No offense to anyone here, but we're going nowhere with the conversation. Story, plot, characters, and writing in general are extremely versatile and faceless things. Argue till you're blue in the face that there are RIGHT ways and WRONG ways, because there are always things that are going to work better, hit harder, while others fall on their faces, but in the end, it's a subject that can be argued over until the stars go out.

What's happening right now is basically:

This is how it should be done.
No, this is how it should be done.
You guys have some good ideas, but you're both wrong about this and this.
No, sorry, in the nicest way possible, I'm smarter than you.
Actually you're not, because this vague, abstract concept you're speaking of is slightly wrong, hence totally wrong, hence I am right.

And so on and so forth.
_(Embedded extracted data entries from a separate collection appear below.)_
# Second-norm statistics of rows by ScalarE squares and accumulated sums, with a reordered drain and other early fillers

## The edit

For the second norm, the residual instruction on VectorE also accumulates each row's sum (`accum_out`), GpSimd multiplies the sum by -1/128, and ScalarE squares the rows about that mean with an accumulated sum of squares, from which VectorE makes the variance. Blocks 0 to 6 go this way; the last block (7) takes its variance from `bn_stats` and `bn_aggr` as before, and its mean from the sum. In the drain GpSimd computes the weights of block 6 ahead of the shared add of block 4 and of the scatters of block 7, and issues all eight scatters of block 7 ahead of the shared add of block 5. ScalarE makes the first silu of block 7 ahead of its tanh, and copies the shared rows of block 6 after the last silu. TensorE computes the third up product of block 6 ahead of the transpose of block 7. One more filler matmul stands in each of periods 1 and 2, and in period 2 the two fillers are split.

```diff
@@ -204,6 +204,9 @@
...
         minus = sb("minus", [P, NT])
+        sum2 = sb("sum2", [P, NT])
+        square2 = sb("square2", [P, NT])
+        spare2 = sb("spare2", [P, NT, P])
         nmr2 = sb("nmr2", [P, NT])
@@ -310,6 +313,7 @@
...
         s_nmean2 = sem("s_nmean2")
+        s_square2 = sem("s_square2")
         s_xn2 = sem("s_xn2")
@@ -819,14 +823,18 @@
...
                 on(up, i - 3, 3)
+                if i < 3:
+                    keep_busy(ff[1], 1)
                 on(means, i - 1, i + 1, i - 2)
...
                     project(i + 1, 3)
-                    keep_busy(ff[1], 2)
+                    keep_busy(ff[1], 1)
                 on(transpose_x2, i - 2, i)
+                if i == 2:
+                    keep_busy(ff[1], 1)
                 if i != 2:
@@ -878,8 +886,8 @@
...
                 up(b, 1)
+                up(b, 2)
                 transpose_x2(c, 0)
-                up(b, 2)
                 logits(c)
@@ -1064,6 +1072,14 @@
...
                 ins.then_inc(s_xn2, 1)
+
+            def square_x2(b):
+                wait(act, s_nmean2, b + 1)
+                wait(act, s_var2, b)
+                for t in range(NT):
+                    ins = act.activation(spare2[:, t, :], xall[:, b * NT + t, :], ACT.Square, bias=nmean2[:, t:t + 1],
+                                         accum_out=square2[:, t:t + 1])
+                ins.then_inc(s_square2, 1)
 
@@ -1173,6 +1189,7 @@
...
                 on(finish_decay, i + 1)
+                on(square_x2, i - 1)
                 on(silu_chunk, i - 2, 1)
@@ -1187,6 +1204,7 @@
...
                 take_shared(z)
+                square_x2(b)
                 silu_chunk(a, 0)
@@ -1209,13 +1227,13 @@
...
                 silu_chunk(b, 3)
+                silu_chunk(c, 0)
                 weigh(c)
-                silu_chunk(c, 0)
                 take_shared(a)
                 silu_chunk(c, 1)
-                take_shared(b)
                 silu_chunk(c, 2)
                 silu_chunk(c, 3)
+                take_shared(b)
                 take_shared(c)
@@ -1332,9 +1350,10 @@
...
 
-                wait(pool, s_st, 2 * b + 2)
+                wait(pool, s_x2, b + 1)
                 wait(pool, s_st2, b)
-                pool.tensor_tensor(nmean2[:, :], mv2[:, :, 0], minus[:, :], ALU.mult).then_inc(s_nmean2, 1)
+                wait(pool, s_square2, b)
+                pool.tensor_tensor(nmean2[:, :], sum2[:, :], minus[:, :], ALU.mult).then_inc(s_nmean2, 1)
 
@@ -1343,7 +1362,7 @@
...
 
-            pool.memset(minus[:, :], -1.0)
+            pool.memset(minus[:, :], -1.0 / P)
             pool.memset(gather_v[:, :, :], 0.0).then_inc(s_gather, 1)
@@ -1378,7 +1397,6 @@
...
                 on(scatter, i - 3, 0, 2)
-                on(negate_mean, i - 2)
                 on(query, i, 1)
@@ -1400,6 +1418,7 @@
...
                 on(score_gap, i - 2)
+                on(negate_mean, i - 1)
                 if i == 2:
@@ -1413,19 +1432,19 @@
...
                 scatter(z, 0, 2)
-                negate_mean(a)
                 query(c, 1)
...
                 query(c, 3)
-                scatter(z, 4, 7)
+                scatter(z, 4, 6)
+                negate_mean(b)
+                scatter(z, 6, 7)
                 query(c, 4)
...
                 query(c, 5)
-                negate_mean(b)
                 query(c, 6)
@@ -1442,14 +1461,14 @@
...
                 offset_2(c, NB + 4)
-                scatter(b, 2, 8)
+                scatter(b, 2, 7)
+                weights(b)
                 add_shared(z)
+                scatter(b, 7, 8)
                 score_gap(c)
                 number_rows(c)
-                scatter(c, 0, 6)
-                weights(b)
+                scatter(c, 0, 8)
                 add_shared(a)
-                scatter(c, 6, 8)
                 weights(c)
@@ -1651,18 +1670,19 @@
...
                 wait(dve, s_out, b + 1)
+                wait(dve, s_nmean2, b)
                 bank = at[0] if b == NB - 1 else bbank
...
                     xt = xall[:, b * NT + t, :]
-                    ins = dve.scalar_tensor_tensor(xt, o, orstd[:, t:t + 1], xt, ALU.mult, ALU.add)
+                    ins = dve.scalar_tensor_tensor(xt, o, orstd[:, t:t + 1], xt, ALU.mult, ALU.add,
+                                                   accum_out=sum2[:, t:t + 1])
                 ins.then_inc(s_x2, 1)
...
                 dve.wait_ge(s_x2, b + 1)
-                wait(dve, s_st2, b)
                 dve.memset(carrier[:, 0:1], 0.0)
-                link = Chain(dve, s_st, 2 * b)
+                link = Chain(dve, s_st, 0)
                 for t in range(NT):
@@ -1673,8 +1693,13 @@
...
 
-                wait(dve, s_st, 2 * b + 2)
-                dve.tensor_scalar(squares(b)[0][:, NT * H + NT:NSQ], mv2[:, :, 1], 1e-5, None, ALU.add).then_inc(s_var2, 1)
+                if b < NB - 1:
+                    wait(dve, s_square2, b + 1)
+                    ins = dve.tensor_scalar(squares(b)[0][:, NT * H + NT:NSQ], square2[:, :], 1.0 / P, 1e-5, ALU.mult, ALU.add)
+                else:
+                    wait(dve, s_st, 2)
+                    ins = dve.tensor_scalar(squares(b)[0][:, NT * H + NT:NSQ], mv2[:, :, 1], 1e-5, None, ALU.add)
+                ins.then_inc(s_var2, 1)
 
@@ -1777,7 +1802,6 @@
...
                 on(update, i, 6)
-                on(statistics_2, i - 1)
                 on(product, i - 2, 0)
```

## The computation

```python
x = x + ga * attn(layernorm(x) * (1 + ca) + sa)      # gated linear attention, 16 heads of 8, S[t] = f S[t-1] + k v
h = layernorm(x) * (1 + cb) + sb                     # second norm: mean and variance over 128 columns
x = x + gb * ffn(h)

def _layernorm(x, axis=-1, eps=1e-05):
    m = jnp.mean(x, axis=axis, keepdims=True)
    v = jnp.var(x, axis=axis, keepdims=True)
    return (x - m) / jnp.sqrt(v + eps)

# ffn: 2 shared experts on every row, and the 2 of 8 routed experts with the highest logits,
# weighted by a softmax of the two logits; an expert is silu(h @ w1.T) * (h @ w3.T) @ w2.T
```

I'm not innocent or absent from that either.

I know that no one here is purposely trying to be a jerk or insist that their way is the only way, but unfortunately with extensive debates like this focusing on subjects that even the "pros" argue themselves (don't even start the story/plot snafu), it's not hard to come across as a know-it-all ass. The important thing is to put our heads together and focus on compromise, even on subjects that you hold very dear, to achieve a cohesive end result (or hell, even get started). No movie, video game, novel, or any creative product is perfect. Creating something purely via one's own thinking will give you a flawed result. Creating something via a group's thinking will... also create a flawed result. The important thing is that we work together to create a result in the first place. After all is said and done, if the end product isn't amazing, it's still a better than nothing. And I'm not saying "Make something crappy just because", I'm only encouraging more focus, more cooperation, more compromise.

Put simply, if any of us are "right" in our individual arguments, congratulations, but it doesn't matter. Moving on now.